Twórcy PUBG zażarcie walczą z nielegalnymi modami, aby gra była jak najbardziej czysta, a oszuści zostali wyeliminowani. To problem wielu wydawców gier, które opierają się na rozgrywce online.
W PUBG stworzono specjalny program, który wykrywa nielegalne mody. W efekcie dowiedziano się, że 99 proc. użytkowników korzystających z nich pochodzi właśnie z Chin.
Aresztowanie osób, które tworzyły i rozpowszechniały oprogramowanie ma sprawić, że pozostali przestaną się tym zajmować bojąc się, że i ich może spotkać taki los.

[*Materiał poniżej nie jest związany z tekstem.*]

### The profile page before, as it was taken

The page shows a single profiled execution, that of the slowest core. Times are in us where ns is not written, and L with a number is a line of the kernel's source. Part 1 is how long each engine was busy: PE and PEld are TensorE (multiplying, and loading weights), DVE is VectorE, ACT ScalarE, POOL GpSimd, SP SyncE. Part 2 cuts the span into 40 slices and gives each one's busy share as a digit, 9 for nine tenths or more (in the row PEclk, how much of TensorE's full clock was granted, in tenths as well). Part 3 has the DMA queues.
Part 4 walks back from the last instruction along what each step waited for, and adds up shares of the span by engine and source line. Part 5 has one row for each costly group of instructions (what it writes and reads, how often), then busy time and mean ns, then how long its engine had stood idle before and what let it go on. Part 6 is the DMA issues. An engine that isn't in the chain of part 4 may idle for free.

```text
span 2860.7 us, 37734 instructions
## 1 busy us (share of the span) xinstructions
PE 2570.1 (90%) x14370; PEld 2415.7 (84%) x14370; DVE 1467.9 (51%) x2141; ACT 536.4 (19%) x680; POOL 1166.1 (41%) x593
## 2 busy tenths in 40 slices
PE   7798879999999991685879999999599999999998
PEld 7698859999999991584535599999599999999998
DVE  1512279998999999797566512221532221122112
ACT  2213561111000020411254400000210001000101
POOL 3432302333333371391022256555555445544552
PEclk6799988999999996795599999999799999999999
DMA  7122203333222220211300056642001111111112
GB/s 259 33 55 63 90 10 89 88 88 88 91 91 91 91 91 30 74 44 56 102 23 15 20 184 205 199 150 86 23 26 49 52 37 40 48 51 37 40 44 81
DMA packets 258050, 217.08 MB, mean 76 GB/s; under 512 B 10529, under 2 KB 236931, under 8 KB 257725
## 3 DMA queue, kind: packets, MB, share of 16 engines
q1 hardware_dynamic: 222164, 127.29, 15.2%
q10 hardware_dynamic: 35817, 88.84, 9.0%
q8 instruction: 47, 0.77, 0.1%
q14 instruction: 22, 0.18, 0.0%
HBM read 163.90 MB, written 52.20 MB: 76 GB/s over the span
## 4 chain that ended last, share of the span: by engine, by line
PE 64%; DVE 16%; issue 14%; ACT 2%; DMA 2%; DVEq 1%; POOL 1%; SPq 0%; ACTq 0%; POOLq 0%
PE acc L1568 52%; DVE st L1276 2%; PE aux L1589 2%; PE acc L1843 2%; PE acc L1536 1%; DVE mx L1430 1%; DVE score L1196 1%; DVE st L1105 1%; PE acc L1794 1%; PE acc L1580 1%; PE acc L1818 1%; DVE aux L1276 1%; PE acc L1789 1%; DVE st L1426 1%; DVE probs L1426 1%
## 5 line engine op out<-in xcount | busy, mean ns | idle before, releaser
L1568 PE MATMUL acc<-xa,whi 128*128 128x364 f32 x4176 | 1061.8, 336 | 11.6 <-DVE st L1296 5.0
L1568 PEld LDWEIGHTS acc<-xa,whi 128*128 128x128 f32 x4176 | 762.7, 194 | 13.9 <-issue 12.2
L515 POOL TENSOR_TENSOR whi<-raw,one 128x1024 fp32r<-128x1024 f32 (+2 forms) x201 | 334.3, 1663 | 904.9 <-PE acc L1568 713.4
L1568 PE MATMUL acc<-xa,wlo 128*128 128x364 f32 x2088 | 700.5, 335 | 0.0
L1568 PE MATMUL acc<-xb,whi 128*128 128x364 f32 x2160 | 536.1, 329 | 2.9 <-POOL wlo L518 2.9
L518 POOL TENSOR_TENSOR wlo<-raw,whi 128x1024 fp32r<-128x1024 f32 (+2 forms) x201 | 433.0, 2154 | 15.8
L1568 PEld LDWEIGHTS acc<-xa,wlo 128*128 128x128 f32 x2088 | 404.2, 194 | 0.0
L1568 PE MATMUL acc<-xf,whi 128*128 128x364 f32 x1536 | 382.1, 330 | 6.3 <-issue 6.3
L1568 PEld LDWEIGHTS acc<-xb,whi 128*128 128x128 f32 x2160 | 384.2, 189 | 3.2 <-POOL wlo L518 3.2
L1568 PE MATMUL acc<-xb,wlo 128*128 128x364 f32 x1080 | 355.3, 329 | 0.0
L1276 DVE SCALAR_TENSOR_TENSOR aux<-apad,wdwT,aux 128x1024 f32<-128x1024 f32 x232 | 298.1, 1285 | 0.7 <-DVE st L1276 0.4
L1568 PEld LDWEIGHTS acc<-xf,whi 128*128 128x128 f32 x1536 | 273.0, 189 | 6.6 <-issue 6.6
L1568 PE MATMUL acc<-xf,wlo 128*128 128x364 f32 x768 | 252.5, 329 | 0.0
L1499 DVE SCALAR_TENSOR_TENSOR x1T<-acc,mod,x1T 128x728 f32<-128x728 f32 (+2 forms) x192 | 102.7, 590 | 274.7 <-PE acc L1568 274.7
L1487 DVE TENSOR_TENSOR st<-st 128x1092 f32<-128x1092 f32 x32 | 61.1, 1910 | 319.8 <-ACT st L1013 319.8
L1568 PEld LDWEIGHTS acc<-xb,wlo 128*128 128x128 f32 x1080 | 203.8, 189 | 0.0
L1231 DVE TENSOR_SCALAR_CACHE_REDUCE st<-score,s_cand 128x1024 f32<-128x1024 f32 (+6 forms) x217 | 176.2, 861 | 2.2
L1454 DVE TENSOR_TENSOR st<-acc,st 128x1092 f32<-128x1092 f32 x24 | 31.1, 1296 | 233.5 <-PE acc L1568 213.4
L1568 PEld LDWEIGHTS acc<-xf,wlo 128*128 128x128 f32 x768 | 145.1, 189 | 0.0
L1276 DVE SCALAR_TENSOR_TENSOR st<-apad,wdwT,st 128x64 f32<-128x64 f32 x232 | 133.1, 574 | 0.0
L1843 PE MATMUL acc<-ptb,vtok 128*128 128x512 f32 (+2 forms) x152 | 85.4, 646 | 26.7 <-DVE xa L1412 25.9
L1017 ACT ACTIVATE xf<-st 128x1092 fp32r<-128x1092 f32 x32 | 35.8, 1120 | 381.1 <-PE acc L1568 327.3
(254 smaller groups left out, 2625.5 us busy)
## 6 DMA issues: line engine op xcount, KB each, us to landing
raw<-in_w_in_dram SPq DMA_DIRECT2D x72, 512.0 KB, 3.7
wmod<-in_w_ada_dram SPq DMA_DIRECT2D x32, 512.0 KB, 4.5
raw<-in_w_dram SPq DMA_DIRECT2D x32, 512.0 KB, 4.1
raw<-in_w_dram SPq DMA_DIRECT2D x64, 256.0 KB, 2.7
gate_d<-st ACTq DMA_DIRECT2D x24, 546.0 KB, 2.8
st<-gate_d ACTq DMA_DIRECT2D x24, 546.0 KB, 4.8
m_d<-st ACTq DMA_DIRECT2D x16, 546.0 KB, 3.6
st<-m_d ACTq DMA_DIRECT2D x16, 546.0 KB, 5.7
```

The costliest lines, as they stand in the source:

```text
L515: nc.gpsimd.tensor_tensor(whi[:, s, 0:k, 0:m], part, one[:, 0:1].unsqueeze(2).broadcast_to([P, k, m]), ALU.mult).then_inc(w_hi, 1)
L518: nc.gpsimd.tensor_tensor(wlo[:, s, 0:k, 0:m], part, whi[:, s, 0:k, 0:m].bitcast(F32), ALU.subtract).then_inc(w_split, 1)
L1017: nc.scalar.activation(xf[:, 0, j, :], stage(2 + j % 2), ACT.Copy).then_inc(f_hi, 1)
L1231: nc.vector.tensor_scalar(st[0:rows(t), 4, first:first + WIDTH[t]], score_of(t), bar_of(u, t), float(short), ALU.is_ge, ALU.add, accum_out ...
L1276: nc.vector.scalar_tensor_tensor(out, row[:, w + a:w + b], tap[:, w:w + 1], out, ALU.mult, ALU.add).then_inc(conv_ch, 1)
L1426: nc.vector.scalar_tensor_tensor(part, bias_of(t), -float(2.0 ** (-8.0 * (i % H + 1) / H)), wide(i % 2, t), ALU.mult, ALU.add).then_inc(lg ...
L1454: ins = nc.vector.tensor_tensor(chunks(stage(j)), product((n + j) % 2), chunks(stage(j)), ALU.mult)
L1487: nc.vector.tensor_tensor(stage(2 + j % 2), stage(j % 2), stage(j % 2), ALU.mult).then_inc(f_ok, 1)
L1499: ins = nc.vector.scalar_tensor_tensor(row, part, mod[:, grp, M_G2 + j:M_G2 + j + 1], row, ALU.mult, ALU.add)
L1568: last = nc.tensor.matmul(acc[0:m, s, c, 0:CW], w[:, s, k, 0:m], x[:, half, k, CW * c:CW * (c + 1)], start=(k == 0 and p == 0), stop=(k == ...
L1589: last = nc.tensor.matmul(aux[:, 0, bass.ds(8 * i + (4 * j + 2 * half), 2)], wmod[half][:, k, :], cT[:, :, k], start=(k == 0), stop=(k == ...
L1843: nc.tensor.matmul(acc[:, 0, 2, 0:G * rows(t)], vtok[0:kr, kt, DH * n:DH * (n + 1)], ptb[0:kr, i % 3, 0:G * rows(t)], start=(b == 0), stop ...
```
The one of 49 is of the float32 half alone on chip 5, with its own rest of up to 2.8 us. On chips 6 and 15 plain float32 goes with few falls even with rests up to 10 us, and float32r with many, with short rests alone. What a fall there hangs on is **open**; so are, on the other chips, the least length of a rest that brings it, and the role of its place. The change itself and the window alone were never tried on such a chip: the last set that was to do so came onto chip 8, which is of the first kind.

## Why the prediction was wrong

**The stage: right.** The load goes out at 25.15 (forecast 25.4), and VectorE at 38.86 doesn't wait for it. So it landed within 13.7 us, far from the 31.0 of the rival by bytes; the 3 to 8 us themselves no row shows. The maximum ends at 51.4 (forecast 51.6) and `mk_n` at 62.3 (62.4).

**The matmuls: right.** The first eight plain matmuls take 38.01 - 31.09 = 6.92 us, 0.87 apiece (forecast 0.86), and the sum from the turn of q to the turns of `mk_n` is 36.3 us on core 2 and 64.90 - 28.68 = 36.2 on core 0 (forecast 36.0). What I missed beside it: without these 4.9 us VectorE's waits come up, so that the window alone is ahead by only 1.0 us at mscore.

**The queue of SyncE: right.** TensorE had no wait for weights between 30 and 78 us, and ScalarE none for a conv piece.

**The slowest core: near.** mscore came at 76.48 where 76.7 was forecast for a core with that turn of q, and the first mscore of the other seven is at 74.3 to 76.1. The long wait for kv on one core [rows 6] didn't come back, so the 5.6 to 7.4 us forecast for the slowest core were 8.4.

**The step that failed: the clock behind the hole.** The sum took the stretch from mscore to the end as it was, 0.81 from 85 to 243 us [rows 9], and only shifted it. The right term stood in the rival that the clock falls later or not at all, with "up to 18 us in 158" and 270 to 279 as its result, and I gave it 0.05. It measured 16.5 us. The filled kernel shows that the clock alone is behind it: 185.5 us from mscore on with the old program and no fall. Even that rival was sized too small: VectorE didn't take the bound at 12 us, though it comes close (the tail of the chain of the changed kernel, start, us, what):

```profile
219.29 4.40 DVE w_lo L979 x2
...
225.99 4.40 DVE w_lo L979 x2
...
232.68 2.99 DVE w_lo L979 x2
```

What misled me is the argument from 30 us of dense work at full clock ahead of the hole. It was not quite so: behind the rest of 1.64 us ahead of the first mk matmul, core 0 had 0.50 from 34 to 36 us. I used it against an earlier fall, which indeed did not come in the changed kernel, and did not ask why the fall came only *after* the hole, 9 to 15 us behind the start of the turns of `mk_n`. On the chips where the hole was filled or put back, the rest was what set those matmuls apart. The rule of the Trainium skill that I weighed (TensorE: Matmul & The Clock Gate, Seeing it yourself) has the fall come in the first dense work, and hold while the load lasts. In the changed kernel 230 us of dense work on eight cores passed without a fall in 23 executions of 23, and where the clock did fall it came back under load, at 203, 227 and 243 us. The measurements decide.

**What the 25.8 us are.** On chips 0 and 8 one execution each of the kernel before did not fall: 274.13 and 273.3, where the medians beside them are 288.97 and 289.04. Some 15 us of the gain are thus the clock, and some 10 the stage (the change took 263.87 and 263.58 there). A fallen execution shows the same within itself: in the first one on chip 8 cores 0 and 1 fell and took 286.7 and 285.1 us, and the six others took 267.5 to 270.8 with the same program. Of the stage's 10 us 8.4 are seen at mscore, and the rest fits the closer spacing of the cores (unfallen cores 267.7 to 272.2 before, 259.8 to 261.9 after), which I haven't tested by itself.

Co więcej, 15 podejrzanych zostało ukaranych grzywną w wysokości 5,1 mln dolarów.
Wydawcy PUBG zapowiadają, że jeszcze bardziej udoskonalą swoje oprogramowania do wykrywania nielegalnych modów i banowania kont graczy, którzy z nich korzystają.
ZOBACZ WIDEO: Polski esportowiec bardzo popularny w Polsce, ale i w Rosji czy na Ukrainie. "Da się to odczuć"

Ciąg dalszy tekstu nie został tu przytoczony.